## PROVIDED DATA
----------
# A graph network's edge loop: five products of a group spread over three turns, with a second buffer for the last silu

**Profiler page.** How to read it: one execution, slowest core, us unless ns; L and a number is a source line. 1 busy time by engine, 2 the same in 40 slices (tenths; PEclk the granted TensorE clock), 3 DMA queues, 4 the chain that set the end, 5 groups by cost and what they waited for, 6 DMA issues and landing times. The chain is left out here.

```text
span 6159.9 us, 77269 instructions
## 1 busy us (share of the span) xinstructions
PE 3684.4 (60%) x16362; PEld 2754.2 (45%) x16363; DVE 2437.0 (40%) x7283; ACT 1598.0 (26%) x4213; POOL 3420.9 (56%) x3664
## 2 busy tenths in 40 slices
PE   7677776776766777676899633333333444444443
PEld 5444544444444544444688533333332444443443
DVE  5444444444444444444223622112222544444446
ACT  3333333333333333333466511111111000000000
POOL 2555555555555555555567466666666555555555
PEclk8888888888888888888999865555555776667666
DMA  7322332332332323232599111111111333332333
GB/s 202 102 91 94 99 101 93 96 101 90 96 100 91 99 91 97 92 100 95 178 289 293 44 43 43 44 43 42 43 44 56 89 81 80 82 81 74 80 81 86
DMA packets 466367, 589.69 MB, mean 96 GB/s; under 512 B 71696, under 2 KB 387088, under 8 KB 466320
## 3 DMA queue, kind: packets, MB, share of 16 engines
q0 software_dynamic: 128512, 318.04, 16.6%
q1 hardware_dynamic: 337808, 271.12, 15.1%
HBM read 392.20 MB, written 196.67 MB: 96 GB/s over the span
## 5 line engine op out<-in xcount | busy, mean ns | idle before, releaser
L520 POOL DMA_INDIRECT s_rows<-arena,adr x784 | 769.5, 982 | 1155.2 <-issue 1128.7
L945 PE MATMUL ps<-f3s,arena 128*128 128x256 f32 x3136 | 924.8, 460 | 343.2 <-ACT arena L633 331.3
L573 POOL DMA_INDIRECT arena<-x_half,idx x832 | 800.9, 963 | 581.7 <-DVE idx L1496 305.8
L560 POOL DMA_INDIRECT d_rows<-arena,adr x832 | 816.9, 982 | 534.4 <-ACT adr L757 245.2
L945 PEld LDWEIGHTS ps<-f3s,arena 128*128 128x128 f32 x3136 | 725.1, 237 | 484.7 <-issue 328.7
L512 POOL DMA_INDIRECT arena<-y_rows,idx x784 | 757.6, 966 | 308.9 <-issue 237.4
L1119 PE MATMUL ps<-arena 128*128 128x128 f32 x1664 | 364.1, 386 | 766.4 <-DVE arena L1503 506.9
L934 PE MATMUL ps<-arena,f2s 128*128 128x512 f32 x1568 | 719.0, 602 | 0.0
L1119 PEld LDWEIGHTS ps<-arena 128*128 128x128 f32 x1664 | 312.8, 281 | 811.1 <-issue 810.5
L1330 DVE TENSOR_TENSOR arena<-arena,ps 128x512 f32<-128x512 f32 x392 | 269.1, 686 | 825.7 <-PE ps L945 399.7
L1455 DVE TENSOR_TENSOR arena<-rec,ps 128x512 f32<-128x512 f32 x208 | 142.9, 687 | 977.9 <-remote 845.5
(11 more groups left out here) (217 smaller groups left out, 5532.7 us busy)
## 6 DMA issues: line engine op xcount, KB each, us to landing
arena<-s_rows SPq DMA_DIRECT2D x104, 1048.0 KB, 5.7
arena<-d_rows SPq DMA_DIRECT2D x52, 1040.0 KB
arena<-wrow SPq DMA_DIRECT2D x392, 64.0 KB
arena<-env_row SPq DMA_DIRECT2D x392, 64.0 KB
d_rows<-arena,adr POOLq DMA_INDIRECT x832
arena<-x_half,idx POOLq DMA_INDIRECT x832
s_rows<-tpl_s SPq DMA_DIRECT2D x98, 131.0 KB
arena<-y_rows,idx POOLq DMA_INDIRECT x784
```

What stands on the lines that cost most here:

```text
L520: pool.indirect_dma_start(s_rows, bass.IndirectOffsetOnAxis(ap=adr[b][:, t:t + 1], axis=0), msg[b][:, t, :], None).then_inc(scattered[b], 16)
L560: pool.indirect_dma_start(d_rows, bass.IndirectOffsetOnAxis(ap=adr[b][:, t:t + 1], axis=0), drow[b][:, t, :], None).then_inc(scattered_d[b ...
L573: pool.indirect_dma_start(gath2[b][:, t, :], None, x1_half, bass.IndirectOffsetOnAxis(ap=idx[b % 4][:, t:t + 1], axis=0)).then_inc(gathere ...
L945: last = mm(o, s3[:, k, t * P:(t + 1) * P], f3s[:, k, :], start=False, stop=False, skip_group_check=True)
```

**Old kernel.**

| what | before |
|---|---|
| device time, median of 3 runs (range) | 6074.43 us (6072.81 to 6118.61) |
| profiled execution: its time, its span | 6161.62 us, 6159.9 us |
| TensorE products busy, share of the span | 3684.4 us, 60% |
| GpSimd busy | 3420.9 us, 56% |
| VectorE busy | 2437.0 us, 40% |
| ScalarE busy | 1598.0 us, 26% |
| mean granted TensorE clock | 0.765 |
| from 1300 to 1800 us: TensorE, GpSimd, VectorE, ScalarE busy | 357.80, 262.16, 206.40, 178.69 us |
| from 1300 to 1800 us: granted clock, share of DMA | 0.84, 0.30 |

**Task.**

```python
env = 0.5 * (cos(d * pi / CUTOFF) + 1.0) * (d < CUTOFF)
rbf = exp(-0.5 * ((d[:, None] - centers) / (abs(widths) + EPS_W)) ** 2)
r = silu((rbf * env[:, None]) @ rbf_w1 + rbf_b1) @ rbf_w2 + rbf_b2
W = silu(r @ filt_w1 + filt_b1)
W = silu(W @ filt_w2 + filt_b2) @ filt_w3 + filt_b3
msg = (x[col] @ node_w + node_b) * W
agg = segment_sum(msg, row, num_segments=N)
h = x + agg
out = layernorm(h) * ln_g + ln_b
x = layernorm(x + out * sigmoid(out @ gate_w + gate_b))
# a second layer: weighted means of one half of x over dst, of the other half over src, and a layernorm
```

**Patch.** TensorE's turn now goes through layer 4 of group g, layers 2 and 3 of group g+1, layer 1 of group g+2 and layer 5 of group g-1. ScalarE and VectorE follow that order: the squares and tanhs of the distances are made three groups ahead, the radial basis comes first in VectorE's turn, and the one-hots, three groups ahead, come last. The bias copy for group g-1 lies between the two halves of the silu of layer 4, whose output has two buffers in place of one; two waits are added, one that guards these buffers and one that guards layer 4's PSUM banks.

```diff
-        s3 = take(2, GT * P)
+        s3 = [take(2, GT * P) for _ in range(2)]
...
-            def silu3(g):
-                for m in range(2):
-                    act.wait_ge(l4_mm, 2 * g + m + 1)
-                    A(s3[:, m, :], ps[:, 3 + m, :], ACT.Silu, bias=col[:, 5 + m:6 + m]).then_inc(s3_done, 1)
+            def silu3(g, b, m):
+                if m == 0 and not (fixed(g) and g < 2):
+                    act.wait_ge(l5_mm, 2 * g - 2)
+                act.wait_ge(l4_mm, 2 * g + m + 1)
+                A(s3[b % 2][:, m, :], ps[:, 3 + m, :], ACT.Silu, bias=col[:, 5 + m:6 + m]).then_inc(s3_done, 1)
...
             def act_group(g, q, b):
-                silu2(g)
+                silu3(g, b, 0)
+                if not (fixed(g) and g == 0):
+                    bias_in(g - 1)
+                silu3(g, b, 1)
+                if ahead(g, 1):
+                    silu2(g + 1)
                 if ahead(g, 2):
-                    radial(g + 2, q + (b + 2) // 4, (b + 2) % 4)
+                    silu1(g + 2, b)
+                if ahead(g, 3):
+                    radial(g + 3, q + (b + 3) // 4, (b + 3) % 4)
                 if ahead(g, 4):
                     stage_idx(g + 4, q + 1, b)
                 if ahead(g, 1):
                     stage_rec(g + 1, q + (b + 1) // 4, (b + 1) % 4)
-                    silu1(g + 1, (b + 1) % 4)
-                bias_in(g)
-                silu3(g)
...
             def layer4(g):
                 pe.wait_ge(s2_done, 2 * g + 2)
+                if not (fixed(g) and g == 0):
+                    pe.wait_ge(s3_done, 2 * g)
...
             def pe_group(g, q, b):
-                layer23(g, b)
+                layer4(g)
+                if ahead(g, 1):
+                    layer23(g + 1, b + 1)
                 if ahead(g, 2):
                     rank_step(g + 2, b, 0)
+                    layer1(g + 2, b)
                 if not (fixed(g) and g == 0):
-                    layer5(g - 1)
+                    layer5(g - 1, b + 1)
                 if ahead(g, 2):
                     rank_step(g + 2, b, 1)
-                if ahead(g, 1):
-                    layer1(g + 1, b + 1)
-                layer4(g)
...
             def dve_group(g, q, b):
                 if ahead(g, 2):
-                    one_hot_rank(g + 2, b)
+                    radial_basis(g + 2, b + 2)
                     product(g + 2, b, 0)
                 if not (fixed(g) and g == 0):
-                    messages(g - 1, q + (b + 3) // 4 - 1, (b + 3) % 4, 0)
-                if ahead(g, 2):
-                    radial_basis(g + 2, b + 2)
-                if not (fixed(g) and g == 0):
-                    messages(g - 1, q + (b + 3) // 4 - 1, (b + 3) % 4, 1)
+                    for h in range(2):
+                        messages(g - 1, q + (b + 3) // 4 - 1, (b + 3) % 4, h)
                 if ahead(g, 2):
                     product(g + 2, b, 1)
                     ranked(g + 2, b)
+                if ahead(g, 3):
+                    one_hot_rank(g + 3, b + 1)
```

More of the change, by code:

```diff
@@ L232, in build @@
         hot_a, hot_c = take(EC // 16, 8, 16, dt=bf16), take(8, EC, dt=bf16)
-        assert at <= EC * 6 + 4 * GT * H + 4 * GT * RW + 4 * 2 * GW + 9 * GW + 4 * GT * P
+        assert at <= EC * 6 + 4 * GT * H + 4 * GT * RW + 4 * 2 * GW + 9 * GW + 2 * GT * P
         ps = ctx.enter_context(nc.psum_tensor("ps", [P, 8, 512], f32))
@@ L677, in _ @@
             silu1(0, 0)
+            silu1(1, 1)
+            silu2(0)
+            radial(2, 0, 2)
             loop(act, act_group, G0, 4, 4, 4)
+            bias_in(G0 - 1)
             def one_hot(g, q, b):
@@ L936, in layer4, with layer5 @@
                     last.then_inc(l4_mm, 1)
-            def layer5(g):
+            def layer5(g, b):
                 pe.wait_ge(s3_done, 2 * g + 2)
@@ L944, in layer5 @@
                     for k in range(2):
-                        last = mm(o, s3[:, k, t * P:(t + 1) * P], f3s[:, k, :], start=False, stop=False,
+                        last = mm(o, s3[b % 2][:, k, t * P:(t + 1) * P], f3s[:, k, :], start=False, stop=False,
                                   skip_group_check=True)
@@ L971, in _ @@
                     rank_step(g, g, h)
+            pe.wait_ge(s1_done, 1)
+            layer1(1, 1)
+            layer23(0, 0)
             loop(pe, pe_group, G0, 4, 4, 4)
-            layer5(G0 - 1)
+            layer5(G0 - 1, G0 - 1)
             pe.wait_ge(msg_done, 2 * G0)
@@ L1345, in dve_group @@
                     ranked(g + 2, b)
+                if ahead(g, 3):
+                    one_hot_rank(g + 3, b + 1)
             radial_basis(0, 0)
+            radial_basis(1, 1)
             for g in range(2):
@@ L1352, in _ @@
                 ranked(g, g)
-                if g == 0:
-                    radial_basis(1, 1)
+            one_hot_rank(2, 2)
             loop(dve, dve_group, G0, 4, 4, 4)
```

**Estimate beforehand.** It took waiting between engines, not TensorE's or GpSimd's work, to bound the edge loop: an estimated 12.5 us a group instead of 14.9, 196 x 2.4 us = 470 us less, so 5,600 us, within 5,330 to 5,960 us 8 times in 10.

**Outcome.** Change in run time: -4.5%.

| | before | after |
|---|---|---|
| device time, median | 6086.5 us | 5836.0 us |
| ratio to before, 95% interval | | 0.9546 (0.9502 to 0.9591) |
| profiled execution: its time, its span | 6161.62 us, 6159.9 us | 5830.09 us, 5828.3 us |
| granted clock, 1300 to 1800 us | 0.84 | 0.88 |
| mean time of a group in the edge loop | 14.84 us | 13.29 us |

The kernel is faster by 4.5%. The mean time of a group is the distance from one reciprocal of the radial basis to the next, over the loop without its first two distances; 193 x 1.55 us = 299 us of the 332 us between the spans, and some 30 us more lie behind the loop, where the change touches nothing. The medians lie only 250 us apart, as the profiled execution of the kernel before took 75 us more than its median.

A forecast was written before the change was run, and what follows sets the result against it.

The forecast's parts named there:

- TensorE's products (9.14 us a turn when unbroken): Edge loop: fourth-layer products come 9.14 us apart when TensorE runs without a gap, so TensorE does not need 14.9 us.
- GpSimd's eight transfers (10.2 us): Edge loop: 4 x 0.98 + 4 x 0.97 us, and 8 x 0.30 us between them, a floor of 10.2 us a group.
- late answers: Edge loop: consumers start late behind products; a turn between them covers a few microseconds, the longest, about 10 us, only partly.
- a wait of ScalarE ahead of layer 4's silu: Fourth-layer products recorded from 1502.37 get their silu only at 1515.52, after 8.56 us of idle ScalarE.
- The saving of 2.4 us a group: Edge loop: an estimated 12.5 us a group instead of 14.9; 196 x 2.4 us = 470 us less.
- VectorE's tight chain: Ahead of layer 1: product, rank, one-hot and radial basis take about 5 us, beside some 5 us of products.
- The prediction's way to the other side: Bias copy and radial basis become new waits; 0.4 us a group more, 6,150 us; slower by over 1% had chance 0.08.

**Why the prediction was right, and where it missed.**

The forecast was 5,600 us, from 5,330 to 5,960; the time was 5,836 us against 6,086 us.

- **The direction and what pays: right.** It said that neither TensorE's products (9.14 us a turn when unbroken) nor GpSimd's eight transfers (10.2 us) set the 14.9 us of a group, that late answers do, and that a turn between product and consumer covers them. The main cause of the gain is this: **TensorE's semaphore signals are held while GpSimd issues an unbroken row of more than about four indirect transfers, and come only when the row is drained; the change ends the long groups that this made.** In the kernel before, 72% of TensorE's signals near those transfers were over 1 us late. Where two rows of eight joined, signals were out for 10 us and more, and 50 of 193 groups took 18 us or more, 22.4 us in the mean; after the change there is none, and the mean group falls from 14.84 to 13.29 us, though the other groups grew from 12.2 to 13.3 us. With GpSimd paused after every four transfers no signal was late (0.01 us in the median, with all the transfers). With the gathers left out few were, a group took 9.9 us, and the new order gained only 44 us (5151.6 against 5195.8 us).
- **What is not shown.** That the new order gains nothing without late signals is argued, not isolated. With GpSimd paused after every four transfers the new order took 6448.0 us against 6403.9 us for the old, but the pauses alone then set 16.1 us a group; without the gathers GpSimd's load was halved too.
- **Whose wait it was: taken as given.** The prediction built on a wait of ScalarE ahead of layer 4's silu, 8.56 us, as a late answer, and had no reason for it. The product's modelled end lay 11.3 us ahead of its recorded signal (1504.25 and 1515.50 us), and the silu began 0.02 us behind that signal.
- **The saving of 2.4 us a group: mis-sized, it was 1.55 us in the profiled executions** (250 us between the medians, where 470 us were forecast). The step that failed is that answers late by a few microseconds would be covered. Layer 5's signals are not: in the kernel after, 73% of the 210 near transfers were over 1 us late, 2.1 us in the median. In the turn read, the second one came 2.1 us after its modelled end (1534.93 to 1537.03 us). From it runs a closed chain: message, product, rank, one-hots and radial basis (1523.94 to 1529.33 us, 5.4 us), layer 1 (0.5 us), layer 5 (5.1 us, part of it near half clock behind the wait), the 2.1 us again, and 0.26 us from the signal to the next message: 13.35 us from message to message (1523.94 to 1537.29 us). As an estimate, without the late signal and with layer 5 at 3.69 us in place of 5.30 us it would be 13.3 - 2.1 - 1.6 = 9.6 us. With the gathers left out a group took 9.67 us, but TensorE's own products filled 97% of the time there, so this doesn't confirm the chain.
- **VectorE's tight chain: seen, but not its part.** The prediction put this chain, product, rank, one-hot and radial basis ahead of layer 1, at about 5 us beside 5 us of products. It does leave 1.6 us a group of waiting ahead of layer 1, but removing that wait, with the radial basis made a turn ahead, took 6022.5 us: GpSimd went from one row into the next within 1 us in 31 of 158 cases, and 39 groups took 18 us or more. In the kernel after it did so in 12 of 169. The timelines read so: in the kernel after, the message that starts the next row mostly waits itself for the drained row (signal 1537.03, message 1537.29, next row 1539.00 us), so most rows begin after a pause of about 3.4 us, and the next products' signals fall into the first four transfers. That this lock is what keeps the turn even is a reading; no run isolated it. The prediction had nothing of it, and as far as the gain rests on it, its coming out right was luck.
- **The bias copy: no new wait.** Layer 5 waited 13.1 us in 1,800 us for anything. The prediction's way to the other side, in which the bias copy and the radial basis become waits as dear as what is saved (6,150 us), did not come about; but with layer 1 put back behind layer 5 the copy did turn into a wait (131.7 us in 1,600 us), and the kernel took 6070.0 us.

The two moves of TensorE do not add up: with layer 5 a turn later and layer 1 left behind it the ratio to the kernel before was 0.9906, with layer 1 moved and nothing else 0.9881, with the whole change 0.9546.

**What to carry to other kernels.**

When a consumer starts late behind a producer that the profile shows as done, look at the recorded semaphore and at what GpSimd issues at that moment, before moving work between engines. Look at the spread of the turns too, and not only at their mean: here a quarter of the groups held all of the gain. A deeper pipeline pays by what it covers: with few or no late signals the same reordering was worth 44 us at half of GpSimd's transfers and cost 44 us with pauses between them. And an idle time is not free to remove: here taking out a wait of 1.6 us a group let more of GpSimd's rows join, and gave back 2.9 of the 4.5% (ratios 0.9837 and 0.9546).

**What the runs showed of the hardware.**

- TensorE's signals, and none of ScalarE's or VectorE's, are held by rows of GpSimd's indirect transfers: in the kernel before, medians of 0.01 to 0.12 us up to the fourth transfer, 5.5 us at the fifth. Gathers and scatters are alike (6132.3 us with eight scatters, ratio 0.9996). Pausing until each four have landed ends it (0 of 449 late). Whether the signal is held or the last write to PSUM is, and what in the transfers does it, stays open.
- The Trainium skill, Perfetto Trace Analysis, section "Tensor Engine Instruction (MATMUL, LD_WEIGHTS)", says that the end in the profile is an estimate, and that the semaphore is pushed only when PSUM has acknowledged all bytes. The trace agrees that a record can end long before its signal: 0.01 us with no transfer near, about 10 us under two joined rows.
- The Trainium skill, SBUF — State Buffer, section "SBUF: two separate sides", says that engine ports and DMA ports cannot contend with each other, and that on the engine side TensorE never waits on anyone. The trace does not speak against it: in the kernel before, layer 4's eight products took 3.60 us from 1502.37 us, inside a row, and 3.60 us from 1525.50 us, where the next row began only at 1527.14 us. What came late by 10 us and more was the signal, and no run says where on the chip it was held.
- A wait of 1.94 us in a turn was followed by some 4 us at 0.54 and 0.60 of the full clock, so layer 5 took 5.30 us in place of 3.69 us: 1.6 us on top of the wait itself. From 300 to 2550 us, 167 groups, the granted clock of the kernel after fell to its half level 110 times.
----------
Filter the records above for lines with "estimated".

**Estimate beforehand.** It took waiting between engines, not TensorE's or GpSimd's work, to bound the edge loop: an estimated 12.5 us a group instead of 14.9, 196 x 2.4 us = 470 us less, so 5,600 us, within 5,330 to 5,960 us 8 times in 10.
- The saving of 2.4 us a group: Edge loop: an estimated 12.5 us a group instead of 14.9; 196 x 2.4 us = 470 us less.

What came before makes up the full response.